Expert advice
Transfer Pricing in Poland: When It Applies and What Documents You Need
07.05.2026
Transfer Pricing in Poland: When It Applies and What Documents You Need
Transfer pricing in Poland means the tax rules governing prices, settlements, and other financial conditions agreed between related parties in controlled transactions. The core principle is the arm’s length rule: related party transactions should reflect conditions that would have been accepted between independent entities in comparable circumstances [1]. For international groups, this area affects not only tax reporting, but also audit exposure, internal governance, and the timing of cross-border operations.

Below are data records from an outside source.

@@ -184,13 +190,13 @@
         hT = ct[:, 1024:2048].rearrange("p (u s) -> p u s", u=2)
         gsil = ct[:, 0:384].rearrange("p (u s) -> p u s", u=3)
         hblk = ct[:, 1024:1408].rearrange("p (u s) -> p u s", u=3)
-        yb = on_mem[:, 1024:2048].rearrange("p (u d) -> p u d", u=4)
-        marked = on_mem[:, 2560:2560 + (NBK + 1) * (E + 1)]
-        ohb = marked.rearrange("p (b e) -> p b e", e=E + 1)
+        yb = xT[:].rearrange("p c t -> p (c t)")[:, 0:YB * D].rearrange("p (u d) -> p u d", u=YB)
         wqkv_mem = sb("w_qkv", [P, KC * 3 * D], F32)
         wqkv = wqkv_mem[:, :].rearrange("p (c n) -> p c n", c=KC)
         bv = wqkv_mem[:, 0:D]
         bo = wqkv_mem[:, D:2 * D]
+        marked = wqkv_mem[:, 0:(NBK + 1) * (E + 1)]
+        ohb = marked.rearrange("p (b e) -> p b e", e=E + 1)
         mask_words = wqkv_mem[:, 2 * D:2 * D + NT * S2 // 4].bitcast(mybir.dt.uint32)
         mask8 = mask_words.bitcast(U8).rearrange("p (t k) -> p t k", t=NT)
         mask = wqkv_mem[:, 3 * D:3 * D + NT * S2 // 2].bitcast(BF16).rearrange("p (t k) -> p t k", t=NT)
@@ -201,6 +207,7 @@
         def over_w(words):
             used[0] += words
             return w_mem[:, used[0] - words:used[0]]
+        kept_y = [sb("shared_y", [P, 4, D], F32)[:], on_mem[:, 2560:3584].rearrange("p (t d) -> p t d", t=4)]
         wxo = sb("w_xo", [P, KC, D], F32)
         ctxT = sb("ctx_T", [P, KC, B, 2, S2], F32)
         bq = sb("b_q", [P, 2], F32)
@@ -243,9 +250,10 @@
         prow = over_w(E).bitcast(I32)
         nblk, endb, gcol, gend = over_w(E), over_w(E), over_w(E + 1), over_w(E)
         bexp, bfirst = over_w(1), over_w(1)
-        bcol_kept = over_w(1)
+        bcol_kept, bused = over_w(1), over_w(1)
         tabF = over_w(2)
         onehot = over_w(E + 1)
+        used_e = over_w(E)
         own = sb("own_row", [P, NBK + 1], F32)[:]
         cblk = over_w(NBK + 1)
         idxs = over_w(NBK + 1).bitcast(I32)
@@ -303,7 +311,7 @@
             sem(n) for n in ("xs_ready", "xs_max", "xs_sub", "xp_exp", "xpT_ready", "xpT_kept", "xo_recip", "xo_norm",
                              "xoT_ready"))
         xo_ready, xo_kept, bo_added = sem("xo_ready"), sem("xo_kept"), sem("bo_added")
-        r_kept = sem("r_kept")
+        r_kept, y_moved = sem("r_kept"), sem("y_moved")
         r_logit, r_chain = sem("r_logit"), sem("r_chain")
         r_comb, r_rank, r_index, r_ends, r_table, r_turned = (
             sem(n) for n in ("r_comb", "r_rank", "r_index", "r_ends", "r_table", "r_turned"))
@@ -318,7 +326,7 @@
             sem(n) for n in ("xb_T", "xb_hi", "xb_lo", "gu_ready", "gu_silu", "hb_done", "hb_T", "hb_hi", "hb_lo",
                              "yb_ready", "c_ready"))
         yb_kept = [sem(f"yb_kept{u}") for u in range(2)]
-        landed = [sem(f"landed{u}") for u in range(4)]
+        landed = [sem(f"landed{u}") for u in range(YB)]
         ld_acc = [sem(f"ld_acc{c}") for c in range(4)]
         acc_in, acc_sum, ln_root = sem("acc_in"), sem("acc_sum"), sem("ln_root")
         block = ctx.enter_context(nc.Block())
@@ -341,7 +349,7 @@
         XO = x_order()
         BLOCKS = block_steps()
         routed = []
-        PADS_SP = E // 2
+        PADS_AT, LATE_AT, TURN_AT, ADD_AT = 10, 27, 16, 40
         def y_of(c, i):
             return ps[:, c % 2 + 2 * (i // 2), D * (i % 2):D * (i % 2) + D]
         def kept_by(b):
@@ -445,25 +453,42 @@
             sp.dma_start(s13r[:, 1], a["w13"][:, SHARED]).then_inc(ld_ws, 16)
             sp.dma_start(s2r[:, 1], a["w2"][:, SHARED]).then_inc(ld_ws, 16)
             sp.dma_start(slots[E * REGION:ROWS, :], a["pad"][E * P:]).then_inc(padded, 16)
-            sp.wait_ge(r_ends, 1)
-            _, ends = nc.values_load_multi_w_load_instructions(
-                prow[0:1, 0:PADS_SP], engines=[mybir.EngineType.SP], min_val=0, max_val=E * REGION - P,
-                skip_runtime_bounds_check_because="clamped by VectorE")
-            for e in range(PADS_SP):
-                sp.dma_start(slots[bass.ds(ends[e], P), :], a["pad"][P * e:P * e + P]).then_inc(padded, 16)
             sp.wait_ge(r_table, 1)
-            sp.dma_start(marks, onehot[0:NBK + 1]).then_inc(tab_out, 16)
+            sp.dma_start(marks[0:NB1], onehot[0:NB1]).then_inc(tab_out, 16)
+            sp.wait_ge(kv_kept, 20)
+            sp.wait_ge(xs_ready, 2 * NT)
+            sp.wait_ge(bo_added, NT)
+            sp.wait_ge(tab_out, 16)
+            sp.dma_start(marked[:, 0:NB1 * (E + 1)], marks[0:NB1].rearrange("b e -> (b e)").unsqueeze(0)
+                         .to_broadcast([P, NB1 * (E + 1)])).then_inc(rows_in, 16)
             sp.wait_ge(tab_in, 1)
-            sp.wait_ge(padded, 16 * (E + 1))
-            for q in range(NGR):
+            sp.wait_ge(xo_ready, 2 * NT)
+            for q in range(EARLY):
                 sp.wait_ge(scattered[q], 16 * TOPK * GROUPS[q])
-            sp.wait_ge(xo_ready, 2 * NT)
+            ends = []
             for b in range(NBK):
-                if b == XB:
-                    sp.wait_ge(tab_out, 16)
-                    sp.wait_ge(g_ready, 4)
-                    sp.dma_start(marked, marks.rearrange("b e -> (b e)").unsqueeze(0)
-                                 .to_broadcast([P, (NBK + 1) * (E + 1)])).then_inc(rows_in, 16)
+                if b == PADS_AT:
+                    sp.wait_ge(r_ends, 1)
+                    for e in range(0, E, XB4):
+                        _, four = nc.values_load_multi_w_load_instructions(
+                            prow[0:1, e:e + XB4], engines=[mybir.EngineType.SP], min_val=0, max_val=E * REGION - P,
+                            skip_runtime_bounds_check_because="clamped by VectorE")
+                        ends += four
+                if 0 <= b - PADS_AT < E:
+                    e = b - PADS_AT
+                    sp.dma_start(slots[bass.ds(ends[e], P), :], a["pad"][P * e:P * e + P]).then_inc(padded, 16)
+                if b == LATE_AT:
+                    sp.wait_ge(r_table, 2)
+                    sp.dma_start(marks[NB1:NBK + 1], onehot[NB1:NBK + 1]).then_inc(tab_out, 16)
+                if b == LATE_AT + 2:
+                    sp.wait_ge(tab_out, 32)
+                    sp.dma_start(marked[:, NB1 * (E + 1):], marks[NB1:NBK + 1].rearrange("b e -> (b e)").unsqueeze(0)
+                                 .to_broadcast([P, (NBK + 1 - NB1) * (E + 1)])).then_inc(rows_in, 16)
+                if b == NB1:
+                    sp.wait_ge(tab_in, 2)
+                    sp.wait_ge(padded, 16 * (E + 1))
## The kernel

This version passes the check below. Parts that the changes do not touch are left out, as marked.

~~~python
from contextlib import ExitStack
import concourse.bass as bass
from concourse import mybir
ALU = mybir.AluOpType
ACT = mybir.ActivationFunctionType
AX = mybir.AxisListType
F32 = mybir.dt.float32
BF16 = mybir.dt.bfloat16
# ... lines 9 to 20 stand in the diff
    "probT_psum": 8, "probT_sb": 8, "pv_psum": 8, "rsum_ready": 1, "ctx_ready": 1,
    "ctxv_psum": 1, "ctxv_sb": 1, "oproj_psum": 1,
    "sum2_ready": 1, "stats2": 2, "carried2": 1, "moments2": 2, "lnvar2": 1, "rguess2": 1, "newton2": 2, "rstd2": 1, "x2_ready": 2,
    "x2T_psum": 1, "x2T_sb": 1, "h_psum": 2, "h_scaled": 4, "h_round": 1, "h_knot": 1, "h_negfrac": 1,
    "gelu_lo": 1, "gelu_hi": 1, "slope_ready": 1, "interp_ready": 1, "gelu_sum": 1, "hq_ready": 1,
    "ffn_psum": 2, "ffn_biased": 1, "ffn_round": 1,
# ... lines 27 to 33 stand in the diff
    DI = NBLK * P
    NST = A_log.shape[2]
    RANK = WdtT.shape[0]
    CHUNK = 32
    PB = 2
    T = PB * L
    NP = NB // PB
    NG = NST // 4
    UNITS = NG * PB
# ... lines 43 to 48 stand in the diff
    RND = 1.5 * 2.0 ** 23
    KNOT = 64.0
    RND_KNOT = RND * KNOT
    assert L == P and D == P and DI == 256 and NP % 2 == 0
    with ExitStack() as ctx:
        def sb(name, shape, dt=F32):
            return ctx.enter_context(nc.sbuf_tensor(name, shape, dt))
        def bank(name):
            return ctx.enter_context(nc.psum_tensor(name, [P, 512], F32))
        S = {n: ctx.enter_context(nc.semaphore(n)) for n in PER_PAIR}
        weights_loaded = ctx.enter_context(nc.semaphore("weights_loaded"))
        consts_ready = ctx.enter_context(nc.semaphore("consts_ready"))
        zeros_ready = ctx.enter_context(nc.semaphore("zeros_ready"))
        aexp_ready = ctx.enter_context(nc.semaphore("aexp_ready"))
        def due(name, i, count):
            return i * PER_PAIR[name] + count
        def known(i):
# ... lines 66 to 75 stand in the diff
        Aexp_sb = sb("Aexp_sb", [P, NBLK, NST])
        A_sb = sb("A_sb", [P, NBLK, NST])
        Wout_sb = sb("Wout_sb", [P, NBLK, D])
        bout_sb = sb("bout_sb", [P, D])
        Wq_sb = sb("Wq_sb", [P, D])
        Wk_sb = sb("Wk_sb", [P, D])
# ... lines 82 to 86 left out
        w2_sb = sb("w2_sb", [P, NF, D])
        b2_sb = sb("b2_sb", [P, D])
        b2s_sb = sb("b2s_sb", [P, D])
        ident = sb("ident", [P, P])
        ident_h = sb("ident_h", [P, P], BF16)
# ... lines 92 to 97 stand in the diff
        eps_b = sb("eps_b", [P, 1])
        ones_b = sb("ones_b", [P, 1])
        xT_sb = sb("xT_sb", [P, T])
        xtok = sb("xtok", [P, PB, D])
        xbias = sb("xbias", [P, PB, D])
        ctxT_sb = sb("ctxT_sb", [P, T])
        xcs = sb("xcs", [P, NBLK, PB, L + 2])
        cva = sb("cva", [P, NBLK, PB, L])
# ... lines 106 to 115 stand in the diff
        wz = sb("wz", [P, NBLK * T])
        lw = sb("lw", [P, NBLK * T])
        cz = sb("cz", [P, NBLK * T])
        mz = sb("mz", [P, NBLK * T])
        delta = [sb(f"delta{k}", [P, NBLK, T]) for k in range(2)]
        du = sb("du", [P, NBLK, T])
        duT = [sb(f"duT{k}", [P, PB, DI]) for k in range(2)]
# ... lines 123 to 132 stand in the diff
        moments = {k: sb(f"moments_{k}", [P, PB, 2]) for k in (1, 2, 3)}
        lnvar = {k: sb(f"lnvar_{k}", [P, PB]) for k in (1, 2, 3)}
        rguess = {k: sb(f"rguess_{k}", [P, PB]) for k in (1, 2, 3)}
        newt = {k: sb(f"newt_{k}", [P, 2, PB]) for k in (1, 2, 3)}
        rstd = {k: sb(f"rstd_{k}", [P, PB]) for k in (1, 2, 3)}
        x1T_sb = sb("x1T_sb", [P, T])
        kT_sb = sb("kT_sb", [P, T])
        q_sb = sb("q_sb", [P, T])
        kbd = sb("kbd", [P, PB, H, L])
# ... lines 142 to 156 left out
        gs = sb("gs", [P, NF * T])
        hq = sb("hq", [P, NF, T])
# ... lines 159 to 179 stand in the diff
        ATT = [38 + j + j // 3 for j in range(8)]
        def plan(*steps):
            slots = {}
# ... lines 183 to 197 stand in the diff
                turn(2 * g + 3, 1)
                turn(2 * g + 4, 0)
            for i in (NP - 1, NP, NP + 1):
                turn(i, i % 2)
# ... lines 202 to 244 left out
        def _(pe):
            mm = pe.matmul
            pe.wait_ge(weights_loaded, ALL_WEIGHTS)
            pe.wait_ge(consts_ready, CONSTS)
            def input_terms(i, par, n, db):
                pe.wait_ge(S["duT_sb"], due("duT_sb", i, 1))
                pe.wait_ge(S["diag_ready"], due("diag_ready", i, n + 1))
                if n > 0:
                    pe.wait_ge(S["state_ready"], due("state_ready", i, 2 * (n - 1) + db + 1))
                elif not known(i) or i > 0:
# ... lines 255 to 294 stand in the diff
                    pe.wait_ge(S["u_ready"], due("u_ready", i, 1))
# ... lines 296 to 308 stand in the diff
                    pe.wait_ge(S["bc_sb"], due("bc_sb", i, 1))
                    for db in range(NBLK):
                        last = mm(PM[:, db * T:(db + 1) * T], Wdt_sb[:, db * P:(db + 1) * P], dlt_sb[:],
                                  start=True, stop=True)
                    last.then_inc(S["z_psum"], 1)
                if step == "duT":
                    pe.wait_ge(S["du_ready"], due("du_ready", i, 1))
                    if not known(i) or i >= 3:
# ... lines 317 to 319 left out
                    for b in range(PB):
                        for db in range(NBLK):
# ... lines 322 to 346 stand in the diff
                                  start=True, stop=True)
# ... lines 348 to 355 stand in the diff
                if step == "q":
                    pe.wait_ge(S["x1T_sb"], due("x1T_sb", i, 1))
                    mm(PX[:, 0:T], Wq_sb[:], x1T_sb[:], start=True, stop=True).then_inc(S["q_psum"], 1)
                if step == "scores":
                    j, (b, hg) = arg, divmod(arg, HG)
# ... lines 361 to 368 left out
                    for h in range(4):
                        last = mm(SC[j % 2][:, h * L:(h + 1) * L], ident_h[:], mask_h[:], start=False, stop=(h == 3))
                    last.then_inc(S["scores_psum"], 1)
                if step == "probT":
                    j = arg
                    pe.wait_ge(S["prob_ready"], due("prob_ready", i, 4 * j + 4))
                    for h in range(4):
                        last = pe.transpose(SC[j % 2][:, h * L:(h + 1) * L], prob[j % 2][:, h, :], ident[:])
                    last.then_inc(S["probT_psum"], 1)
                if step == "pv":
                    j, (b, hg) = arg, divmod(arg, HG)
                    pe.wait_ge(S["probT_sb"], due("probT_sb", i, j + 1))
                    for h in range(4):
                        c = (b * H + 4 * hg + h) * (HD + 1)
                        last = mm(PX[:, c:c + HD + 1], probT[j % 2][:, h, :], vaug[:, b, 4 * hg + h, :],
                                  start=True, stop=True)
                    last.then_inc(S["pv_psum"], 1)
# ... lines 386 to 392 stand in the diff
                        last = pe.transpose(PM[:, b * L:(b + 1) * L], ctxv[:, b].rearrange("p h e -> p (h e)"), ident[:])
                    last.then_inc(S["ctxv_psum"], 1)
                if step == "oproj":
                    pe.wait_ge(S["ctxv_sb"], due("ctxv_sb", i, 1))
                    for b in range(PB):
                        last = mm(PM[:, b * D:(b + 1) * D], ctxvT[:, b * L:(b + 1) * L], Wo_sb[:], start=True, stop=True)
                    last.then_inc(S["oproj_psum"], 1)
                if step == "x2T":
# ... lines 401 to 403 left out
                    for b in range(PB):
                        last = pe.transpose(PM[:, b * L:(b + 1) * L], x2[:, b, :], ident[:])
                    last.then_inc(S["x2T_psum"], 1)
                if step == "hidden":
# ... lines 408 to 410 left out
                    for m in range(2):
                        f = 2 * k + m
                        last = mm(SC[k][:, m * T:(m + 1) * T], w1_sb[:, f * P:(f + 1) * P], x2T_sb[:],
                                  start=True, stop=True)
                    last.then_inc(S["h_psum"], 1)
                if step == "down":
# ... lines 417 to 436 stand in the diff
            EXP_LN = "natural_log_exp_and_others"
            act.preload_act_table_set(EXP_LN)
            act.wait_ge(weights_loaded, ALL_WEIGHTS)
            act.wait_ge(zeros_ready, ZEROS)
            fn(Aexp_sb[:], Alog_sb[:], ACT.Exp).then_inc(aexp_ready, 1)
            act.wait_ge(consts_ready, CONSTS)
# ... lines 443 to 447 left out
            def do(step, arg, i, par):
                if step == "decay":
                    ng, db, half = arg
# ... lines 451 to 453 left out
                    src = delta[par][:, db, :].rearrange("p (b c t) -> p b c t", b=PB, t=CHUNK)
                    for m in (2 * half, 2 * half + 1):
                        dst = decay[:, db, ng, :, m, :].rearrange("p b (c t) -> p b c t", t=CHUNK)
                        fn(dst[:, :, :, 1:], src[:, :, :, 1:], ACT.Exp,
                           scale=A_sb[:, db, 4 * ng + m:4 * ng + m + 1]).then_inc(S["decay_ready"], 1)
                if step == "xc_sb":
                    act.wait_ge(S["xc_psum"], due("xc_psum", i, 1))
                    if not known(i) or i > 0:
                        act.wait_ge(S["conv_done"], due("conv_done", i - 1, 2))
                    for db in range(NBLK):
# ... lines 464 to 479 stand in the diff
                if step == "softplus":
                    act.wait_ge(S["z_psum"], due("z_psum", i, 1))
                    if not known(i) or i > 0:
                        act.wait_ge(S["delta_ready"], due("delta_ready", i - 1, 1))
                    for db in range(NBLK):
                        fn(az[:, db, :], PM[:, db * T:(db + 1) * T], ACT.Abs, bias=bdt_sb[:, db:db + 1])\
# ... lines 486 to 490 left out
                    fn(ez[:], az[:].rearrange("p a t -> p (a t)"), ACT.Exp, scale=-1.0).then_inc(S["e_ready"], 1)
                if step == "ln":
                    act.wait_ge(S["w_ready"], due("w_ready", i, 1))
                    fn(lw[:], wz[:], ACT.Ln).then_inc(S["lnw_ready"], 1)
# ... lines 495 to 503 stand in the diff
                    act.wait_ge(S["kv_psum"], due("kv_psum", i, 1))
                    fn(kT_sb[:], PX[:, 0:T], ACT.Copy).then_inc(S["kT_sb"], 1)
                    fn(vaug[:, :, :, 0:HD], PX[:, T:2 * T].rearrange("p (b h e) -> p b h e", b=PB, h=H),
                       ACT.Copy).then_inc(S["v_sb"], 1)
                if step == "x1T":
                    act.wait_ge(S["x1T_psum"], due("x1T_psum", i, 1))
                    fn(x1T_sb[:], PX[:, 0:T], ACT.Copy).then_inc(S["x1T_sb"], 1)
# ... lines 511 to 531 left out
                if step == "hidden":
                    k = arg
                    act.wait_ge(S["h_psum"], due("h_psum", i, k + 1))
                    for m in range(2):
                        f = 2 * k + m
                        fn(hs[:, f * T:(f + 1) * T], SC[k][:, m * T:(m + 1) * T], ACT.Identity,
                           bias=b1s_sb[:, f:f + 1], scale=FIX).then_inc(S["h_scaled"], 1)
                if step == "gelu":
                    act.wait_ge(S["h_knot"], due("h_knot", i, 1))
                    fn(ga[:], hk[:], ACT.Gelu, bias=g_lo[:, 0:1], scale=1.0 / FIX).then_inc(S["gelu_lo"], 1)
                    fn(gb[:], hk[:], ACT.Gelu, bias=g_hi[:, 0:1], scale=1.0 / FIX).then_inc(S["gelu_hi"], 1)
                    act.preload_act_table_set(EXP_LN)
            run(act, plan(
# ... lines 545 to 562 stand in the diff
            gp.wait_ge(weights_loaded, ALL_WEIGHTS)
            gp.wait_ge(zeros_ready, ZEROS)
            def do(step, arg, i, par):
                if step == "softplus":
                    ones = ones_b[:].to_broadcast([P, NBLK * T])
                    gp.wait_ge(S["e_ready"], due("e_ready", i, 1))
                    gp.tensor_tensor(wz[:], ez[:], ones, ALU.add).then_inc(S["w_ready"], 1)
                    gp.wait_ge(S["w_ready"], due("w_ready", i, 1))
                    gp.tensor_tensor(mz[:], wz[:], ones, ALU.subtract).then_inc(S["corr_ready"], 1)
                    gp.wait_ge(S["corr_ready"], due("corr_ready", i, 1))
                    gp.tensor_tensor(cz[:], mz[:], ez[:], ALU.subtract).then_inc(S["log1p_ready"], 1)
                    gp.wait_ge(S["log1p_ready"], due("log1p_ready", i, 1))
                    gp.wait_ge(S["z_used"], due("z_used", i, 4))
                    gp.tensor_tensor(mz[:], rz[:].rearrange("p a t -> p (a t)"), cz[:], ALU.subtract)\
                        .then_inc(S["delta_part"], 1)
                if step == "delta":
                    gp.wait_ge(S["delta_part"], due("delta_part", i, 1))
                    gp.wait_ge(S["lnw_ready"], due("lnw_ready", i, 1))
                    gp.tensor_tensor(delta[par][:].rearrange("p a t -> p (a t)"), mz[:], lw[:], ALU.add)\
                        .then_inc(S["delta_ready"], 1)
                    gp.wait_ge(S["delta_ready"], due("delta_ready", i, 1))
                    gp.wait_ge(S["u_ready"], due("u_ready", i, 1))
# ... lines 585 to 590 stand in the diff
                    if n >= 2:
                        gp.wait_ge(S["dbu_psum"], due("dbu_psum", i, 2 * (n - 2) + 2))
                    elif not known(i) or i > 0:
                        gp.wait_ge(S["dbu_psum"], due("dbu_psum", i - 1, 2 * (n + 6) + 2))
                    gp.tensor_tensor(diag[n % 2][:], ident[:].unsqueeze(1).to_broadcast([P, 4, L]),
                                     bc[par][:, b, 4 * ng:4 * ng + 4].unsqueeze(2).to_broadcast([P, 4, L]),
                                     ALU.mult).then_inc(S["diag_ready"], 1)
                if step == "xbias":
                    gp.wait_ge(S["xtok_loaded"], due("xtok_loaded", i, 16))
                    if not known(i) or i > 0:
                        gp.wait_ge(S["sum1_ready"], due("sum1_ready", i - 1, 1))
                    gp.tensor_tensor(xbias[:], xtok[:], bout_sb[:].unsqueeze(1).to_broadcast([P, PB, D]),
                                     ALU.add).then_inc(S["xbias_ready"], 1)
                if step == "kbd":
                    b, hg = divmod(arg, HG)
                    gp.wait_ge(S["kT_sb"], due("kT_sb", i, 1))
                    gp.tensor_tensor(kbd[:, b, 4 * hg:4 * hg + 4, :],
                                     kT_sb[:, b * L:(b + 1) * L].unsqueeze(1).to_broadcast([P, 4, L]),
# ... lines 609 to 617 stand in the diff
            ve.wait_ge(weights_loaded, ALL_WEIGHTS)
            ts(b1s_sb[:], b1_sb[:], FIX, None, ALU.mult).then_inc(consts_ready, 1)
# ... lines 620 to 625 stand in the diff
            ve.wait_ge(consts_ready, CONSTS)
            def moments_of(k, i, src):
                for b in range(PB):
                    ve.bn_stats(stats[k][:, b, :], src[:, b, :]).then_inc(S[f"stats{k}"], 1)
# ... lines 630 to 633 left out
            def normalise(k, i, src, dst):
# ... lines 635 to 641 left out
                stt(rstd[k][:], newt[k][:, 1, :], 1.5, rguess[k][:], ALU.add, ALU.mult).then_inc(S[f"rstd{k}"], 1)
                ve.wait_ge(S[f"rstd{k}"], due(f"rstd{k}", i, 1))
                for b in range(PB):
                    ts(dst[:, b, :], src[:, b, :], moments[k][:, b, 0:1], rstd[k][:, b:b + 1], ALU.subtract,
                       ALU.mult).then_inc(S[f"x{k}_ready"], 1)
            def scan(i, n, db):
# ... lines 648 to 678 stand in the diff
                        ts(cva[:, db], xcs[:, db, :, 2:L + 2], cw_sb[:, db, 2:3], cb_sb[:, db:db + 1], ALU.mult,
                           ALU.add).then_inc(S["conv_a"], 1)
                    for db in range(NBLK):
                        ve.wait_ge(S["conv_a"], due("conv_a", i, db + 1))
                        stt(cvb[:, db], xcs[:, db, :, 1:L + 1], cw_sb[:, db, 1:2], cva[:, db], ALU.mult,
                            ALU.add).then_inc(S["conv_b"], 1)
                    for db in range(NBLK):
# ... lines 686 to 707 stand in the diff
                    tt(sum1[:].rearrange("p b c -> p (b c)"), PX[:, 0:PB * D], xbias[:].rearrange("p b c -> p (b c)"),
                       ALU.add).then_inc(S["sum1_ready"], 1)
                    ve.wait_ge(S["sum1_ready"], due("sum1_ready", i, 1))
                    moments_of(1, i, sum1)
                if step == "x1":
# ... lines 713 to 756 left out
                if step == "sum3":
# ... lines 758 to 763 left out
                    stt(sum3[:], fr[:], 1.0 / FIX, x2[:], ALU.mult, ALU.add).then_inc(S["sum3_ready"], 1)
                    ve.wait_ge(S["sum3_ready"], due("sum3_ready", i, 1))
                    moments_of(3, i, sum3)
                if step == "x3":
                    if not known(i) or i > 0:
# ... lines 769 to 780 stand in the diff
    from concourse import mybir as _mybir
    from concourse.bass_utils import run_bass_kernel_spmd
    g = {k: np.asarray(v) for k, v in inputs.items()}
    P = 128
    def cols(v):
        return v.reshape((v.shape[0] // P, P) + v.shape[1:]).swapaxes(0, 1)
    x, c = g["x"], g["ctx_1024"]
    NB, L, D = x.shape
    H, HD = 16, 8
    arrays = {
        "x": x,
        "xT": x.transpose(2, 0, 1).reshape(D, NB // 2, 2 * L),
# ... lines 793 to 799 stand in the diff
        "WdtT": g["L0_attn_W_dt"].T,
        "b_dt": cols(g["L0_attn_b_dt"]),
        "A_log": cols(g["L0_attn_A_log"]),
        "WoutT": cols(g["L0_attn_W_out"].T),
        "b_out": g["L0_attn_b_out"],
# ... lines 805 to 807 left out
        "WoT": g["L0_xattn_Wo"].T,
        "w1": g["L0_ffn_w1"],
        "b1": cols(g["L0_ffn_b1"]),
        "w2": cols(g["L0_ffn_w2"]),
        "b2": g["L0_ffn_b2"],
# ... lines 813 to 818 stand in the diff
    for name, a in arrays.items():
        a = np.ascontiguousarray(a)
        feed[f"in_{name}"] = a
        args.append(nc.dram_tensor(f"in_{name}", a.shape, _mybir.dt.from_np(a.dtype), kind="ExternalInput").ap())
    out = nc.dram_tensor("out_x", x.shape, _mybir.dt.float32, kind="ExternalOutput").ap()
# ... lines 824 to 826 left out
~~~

For foreign investors and groups operating in Poland, transfer pricing Poland rules are relevant early – often at the structuring stage, not only when tax returns are prepared. Incorrect classification of related party transactions Poland, late documentation, or weak benchmarking may trigger tax adjustments, additional liabilities, and a wider TP risk Poland tax audit.
This is informational material, not legal advice.
When transfer pricing rules apply in Poland
The main legal basis is Chapter 1a of the Corporate Income Tax Act of 15 February 1992 and the Personal Income Tax Act of 26 July 1991, supplemented by the Regulation of the Minister of Finance of 21 December 2018 on transfer pricing documentation for corporate income tax purposes [1][2][3].
In practice, transfer pricing obligations arise where a Polish taxpayer enters into a controlled transaction with a related party. Under the CIT Act, related entities include, among others, entities connected by capital, personal, family, or management links, as well as entities where one party exerts significant influence over another – generally at least 25% of shares, voting rights, participation in profits, or actual ability to influence key business decisions [1].
Transfer pricing obligations may also apply to transactions with entities located in jurisdictions regarded as applying harmful tax competition, even where classic related-party links are absent, subject to statutory conditions and due diligence requirements [1].
TP documentation Poland thresholds
The obligation to prepare local transfer pricing documentation depends primarily on the value of the controlled transaction and its category. As a rule, the current thresholds under the CIT Act are as follows [1]:
- PLN 10 million – for goods transactions,
- PLN 10 million – for financial transactions,
- PLN 2 million – for service transactions,
- PLN 2 million – for transactions other than those listed above.
The value is generally assessed separately for a homogeneous controlled transaction. This point is often contentious in practice. Improper aggregation or artificial splitting of transactions may increase compliance risk during an audit.
Where the thresholds are exceeded, the taxpayer usually needs to prepare a local file. In selected cases, a master file is also required. Separate obligations may also include transfer pricing information reporting on the TPR form and submission of a statement confirming that the documentation has been prepared and that related-party prices were set on arm’s length terms; currently, this statement is made within the TPR filing rather than as a separate document [1][4].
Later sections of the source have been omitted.